Wednesday, 17 February 2016

Church architecture worth the name


I meant to post about this the other day but Fr Michael Brown (happily posting again at Gateshead Revisited) got there before me.  A new church of the Protection of the Mother of God at Yasenevo, on the outskirts of Moscow. You can see more fabulous pictures and read something of its development at the Orthodox Arts Journal.

How wonderful to see a that it is still possible to build a modern church completely in touch with its architectural and liturgical tradition. Not only that, this wasn't paid for by some Russian oligarch but:
The true miracle of the Yasenevo church, though, lies not in its richness, but its poverty. Astonishingly, this church, constructed in just seven years, had no major individual donors. There was no great oligarch or wealthy institution footing the bill. Rather, the money came in small donations from ordinary people and pious organizations – 800,000 donors in total.
So it can still be done. What an indictment on the attitude so often seen here in the west, where churches both new and when "re-ordered" are either completely unremarkable or remarkable for their abandonment or ignorance of anything in our Christian tradition. When we are expected to praise every style except our own, so far as church architecture is concerned.

2 comments:

Jacobi said...

This church is beautiful, in that is it represents the beauty of the Triune God.

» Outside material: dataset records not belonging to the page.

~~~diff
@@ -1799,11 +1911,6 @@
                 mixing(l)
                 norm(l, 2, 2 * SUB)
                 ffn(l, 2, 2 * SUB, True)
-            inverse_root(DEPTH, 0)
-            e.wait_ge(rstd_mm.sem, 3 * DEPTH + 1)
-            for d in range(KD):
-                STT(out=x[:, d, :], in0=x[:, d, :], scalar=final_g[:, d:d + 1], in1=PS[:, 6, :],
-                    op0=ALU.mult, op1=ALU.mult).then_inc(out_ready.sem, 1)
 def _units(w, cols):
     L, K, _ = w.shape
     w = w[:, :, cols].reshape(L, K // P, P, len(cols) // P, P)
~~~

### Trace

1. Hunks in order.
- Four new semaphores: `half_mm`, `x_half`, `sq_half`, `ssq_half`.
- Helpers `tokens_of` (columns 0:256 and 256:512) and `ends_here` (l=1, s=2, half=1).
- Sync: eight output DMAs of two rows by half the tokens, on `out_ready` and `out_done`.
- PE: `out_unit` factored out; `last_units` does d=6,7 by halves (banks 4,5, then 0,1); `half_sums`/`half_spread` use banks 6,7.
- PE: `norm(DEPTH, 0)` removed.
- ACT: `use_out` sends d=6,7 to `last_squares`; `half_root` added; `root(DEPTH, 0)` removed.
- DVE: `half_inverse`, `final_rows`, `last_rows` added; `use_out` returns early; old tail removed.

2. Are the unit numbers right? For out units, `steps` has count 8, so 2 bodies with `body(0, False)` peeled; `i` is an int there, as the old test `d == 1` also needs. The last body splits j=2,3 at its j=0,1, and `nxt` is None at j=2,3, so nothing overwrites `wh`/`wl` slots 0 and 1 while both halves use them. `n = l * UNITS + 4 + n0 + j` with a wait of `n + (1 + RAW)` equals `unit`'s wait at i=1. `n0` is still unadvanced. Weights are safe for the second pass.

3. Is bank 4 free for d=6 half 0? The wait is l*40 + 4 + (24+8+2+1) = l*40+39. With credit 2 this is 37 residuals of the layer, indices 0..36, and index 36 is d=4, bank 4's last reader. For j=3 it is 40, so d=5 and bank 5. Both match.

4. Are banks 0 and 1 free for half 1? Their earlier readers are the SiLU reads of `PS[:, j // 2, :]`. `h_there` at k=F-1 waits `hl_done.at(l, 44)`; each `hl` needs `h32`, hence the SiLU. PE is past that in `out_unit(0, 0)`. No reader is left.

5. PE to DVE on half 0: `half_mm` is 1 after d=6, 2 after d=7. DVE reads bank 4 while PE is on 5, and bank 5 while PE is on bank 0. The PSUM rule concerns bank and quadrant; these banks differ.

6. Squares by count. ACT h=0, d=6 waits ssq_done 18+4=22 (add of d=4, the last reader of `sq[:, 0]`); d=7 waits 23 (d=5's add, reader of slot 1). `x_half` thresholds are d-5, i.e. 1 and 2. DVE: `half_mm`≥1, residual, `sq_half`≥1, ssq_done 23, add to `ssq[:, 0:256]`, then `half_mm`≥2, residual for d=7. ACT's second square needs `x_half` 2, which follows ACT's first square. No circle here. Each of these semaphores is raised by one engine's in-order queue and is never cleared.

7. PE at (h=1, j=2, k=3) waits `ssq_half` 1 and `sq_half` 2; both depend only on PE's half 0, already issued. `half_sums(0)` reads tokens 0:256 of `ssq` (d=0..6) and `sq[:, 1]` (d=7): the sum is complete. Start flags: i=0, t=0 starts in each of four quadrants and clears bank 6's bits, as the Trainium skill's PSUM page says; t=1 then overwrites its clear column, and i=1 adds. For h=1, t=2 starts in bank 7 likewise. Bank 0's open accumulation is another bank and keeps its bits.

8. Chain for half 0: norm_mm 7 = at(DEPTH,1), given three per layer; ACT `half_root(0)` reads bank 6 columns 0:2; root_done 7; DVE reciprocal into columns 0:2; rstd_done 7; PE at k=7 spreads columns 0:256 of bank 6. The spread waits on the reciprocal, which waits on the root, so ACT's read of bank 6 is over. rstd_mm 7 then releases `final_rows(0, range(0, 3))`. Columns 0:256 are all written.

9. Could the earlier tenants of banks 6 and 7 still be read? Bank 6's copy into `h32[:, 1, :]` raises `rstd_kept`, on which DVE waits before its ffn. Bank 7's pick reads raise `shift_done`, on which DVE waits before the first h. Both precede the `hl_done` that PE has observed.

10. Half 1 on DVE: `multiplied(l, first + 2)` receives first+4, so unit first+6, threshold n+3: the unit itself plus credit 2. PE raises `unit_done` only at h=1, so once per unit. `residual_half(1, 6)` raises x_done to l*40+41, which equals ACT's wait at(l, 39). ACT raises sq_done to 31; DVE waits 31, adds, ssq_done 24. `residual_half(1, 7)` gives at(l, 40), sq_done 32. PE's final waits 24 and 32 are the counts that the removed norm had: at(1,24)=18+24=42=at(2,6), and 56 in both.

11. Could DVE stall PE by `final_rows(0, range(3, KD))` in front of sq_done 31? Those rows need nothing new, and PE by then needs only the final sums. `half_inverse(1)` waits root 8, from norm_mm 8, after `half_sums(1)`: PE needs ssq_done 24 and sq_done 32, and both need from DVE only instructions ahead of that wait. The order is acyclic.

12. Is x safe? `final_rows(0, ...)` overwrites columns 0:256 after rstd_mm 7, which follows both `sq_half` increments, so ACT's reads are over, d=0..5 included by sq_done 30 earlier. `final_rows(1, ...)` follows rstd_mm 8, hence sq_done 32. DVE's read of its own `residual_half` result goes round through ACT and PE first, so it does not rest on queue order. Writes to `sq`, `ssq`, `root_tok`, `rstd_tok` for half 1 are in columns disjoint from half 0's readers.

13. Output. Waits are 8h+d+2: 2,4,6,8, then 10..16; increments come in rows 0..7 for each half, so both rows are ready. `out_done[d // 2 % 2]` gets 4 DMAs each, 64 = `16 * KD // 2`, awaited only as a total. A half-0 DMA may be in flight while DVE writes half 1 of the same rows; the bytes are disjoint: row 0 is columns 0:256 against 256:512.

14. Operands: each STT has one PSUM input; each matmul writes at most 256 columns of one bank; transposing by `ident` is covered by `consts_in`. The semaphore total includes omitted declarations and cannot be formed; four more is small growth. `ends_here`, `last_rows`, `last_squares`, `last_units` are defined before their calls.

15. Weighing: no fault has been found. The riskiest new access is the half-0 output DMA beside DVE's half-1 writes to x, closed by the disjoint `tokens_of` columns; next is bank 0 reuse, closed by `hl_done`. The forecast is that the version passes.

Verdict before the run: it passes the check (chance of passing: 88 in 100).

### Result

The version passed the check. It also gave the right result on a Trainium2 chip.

Given the architectural ugliness which Catholics in the UK have been subjected to since the 1960s, it leaves one feeling ashamed.

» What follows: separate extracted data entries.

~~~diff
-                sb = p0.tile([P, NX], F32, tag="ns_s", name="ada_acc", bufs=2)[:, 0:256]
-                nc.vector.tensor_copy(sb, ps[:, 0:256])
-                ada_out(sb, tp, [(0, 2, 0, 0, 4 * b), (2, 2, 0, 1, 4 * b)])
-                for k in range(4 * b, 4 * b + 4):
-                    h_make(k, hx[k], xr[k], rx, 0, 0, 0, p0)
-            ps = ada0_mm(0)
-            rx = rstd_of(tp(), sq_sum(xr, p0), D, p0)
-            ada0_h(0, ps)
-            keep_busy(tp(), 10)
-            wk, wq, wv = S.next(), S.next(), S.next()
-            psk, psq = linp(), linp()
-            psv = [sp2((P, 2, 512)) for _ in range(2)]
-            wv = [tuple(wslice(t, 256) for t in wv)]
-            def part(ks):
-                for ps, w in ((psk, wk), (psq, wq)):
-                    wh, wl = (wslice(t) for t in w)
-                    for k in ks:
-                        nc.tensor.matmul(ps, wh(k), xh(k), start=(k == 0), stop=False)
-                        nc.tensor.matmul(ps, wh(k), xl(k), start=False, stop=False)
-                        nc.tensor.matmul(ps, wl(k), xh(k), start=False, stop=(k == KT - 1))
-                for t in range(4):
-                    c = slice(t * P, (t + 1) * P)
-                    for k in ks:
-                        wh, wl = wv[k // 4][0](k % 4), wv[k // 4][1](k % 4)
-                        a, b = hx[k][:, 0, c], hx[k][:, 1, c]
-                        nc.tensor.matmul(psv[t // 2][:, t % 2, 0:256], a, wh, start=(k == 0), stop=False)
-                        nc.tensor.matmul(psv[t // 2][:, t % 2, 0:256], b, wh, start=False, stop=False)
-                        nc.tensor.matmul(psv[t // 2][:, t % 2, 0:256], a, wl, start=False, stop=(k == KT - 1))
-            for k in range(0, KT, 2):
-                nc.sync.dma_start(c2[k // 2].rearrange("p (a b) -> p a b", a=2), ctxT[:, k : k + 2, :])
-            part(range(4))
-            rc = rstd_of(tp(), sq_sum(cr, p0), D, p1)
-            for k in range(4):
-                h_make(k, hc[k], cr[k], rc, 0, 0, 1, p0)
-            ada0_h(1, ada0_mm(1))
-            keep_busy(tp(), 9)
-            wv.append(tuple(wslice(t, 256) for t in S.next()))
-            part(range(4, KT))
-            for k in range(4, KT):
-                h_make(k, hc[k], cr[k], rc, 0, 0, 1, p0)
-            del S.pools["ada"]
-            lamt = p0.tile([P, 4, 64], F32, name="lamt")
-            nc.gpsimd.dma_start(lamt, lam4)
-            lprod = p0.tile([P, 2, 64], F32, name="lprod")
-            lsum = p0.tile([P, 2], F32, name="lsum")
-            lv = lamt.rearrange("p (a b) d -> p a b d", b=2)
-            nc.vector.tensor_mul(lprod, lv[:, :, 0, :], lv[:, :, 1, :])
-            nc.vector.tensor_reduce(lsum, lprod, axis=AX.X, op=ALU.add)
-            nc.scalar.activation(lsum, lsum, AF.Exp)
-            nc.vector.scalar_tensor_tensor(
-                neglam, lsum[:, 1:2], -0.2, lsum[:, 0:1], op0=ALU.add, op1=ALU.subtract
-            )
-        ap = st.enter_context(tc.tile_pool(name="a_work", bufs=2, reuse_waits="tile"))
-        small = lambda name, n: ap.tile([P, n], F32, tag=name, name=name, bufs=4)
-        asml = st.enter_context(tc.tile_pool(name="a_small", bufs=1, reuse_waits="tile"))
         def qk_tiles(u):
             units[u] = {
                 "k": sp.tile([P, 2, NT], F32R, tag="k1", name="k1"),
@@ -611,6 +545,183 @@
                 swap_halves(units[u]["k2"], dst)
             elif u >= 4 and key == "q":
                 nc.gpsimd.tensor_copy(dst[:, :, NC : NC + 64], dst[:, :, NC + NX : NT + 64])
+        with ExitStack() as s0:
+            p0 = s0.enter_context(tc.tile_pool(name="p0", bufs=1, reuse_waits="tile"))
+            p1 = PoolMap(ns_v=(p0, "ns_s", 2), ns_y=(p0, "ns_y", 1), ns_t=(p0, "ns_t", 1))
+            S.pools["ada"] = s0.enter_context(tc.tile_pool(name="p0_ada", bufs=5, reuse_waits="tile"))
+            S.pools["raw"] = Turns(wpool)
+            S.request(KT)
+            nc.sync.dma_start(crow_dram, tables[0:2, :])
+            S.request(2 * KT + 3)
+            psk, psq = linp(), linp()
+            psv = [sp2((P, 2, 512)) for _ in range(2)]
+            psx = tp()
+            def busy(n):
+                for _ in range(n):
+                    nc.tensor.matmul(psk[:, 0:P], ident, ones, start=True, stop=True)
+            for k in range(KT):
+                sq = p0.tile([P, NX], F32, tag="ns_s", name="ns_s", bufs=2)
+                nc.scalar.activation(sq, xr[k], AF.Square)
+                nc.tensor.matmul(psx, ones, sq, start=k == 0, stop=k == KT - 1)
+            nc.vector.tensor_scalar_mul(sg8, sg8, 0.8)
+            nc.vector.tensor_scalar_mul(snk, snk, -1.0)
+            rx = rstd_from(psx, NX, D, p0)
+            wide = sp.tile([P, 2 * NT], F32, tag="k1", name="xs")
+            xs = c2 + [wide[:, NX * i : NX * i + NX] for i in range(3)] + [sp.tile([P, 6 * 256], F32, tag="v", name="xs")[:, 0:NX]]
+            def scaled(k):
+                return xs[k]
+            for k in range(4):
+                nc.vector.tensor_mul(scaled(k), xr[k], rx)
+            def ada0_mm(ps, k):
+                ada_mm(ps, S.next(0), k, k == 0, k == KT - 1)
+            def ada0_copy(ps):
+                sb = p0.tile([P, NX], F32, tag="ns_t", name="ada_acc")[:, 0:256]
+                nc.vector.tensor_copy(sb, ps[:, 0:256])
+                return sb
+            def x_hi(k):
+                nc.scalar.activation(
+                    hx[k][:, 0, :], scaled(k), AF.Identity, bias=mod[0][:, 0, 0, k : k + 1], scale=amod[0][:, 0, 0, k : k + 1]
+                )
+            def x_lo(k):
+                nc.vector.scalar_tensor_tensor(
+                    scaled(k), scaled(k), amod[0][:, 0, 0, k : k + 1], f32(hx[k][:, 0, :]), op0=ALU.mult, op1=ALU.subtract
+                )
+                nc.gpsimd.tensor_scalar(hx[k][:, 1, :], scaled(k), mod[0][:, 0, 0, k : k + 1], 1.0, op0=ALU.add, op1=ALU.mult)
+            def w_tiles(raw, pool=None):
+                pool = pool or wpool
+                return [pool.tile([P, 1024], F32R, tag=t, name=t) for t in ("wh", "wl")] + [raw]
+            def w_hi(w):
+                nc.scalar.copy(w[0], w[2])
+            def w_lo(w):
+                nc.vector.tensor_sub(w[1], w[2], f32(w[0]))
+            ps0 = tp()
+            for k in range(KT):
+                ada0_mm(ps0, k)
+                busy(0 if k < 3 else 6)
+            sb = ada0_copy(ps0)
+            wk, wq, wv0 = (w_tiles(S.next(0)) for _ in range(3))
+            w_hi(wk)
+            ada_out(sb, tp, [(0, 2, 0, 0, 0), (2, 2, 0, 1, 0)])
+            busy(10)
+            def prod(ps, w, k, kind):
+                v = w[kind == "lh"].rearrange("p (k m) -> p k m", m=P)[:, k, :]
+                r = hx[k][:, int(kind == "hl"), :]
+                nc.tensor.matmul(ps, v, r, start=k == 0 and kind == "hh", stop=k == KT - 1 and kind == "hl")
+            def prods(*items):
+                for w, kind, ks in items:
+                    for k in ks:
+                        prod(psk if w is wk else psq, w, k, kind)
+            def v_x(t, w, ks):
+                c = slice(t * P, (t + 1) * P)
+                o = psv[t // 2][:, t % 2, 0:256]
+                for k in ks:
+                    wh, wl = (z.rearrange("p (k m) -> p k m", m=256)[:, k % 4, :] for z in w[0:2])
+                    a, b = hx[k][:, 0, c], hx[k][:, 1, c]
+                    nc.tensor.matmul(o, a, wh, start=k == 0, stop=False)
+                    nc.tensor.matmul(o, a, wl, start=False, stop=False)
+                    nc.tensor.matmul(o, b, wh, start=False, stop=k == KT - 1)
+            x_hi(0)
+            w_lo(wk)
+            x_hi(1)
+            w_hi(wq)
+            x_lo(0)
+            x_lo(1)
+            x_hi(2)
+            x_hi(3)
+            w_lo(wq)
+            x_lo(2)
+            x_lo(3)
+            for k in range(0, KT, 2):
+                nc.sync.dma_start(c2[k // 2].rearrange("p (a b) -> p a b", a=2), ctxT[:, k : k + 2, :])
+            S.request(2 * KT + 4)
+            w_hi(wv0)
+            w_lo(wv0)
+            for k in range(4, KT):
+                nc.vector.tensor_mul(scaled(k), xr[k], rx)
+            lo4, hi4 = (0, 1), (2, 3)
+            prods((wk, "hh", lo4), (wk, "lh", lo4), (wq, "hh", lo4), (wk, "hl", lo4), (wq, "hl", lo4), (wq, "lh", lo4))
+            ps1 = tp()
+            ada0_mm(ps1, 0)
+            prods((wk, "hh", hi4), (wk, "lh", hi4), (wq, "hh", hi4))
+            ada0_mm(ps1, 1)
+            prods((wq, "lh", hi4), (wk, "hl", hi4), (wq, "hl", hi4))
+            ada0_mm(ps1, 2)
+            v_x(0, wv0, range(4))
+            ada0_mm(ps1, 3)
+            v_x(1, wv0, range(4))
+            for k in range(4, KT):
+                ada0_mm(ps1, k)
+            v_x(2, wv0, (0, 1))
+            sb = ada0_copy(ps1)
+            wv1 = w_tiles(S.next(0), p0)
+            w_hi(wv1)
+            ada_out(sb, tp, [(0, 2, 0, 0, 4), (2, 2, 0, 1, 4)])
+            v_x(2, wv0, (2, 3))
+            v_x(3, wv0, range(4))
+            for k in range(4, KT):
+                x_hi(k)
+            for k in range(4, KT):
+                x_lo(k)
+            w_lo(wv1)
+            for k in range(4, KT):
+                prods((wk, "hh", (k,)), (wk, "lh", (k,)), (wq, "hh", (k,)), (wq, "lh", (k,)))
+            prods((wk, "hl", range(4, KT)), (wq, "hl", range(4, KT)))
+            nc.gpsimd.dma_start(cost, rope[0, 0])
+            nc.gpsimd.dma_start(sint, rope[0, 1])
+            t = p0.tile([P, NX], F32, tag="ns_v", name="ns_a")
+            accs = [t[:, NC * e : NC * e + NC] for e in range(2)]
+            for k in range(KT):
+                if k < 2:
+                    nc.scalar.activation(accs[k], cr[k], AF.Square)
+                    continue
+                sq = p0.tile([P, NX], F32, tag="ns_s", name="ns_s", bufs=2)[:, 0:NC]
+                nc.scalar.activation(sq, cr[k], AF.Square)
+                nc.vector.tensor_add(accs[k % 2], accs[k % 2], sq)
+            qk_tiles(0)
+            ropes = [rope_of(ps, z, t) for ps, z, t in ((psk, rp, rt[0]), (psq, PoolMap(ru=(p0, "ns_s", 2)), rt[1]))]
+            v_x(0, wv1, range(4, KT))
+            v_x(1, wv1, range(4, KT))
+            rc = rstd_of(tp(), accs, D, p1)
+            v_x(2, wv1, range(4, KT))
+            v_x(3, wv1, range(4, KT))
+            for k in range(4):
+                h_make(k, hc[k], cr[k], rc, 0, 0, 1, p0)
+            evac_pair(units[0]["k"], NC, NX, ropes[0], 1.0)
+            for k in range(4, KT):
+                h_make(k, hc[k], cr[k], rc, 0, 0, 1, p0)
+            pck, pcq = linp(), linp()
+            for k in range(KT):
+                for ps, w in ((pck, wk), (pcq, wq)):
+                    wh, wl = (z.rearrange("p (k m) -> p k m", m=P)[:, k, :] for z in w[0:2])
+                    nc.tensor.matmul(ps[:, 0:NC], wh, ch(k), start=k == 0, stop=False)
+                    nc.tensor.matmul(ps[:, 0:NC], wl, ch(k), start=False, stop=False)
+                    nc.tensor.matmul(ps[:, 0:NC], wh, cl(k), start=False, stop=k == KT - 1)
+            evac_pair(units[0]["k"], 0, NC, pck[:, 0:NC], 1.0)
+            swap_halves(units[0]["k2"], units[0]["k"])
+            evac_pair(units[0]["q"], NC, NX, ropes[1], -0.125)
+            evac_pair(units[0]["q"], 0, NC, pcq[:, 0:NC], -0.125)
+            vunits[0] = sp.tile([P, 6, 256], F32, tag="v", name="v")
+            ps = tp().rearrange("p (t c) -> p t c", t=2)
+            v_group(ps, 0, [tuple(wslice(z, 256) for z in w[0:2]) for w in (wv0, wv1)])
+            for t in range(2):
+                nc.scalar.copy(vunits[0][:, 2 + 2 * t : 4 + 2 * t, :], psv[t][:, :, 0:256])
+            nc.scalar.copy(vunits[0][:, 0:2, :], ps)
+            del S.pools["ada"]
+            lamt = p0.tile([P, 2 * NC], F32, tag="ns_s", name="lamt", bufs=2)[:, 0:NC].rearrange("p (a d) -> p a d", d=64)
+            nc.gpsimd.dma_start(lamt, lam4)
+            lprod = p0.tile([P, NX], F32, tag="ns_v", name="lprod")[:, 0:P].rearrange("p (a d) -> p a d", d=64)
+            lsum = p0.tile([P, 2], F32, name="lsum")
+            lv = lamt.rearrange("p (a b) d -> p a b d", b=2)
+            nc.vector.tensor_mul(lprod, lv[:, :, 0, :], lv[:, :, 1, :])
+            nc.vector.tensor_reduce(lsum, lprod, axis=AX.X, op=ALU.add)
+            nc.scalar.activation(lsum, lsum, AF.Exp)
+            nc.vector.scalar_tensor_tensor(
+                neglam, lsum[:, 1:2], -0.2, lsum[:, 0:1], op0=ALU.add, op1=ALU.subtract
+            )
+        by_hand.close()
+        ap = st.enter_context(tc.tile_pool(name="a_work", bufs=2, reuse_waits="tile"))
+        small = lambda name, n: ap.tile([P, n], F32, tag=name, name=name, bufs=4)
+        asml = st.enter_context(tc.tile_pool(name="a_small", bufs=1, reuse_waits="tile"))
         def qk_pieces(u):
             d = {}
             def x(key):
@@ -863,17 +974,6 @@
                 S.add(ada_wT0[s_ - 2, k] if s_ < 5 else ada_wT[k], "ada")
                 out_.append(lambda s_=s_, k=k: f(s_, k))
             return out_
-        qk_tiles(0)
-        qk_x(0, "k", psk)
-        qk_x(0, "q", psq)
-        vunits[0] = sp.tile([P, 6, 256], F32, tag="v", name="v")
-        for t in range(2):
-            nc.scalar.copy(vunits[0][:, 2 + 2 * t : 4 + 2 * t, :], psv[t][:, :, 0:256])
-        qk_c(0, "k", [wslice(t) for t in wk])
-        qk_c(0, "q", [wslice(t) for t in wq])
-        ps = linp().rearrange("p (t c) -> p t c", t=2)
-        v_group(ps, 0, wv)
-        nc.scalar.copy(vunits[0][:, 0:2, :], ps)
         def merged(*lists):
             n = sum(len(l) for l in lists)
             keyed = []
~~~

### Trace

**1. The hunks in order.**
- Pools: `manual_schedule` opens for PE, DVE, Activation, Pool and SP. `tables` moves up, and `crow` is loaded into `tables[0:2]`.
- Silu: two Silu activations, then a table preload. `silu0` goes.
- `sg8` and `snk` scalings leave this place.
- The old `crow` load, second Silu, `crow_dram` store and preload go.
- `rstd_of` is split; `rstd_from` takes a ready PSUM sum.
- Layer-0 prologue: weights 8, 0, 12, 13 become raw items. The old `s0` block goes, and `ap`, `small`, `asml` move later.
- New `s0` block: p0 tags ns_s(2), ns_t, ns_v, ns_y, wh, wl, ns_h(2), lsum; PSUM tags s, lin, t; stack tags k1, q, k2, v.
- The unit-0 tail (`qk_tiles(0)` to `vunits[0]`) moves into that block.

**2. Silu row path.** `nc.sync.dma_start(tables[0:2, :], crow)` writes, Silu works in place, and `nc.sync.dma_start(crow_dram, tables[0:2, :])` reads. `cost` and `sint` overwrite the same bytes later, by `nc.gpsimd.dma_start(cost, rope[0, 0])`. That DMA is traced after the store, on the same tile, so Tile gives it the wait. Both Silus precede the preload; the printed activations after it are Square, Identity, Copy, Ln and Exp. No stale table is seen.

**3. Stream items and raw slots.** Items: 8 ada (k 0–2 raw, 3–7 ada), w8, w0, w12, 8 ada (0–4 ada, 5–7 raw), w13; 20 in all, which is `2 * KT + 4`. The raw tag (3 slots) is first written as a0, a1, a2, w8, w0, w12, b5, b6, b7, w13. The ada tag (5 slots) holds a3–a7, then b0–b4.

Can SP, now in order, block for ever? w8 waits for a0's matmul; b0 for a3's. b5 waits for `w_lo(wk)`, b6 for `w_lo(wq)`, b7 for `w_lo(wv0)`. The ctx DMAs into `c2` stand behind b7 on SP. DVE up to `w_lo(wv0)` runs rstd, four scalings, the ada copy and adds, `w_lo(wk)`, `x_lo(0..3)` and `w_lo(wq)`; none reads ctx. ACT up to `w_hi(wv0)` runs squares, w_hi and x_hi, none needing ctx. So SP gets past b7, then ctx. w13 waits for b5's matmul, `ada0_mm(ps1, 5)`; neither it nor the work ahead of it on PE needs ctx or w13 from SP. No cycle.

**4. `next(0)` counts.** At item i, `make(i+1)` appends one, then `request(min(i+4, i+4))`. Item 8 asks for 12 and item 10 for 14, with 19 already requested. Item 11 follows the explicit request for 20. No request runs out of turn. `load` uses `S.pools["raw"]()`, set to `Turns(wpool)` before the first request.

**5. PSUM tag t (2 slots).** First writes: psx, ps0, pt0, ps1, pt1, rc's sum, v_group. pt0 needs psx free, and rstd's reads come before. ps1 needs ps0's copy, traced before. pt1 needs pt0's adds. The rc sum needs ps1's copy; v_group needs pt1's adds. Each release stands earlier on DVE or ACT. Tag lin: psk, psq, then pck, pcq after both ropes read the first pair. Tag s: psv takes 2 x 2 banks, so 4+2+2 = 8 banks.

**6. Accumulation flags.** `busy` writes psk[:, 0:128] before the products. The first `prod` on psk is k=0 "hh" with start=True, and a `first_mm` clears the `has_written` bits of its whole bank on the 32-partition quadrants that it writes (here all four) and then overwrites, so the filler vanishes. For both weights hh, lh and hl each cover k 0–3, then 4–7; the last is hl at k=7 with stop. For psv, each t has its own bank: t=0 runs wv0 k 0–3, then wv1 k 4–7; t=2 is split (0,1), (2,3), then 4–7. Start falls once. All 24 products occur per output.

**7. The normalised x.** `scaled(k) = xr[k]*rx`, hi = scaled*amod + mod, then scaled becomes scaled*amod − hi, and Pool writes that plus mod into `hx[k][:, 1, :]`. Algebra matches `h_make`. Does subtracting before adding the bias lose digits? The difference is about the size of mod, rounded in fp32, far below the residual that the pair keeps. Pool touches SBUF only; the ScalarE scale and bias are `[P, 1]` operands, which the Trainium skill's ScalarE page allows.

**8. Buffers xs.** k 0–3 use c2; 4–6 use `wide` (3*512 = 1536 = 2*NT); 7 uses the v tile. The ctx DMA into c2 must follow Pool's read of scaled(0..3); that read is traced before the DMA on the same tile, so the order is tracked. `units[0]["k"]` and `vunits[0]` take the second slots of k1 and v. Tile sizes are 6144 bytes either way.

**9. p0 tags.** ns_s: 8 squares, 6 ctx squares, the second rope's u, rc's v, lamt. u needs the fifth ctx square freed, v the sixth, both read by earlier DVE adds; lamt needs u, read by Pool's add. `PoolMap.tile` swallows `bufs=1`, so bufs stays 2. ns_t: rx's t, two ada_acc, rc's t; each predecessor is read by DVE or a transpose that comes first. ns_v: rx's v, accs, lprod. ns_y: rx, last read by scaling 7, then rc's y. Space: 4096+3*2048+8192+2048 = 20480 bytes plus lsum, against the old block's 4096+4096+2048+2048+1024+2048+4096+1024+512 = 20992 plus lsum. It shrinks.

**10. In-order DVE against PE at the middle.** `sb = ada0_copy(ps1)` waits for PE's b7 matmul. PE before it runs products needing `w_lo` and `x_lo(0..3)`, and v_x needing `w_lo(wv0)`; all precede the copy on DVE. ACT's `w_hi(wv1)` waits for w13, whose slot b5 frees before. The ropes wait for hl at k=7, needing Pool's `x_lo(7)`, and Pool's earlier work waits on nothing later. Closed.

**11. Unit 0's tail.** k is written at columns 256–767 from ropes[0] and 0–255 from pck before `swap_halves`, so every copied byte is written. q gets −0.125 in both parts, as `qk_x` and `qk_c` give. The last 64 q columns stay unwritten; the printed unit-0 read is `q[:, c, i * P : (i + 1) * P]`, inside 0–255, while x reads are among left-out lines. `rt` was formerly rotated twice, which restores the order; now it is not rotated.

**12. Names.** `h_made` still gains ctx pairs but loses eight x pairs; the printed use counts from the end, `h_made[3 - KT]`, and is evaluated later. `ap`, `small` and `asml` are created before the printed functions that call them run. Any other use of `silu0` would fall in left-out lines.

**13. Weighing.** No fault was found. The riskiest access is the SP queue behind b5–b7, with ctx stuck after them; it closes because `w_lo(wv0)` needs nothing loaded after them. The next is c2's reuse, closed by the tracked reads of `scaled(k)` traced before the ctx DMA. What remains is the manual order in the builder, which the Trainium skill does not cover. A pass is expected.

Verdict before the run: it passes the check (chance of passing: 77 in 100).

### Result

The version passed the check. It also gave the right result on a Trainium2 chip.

I am a perhaps bit conscious of this. I come, as a Catholic, from a mainly Protestant family. The family (Protestant) parish church, which I go to for various events from time to time is about two hundred years old - and it is beautiful and Christian by any standards. I never cease to be reminded of this when I go to various post-sixties Catholic churches where I live.

David O'Neill said...

Perhaps even worse, Jacobi, are the many old & beautiful Catholic churches which were virtually destroyed by modernisation in the name of Vatican 2. There is, I believe, only 1 totally unspoiled church in the city of Newcastle upon Tyne where the High Altar, altar rails et al are still in place. Sadly that church no longer has a resident priest & has, I believe, only 1 Mass each week on Sundays.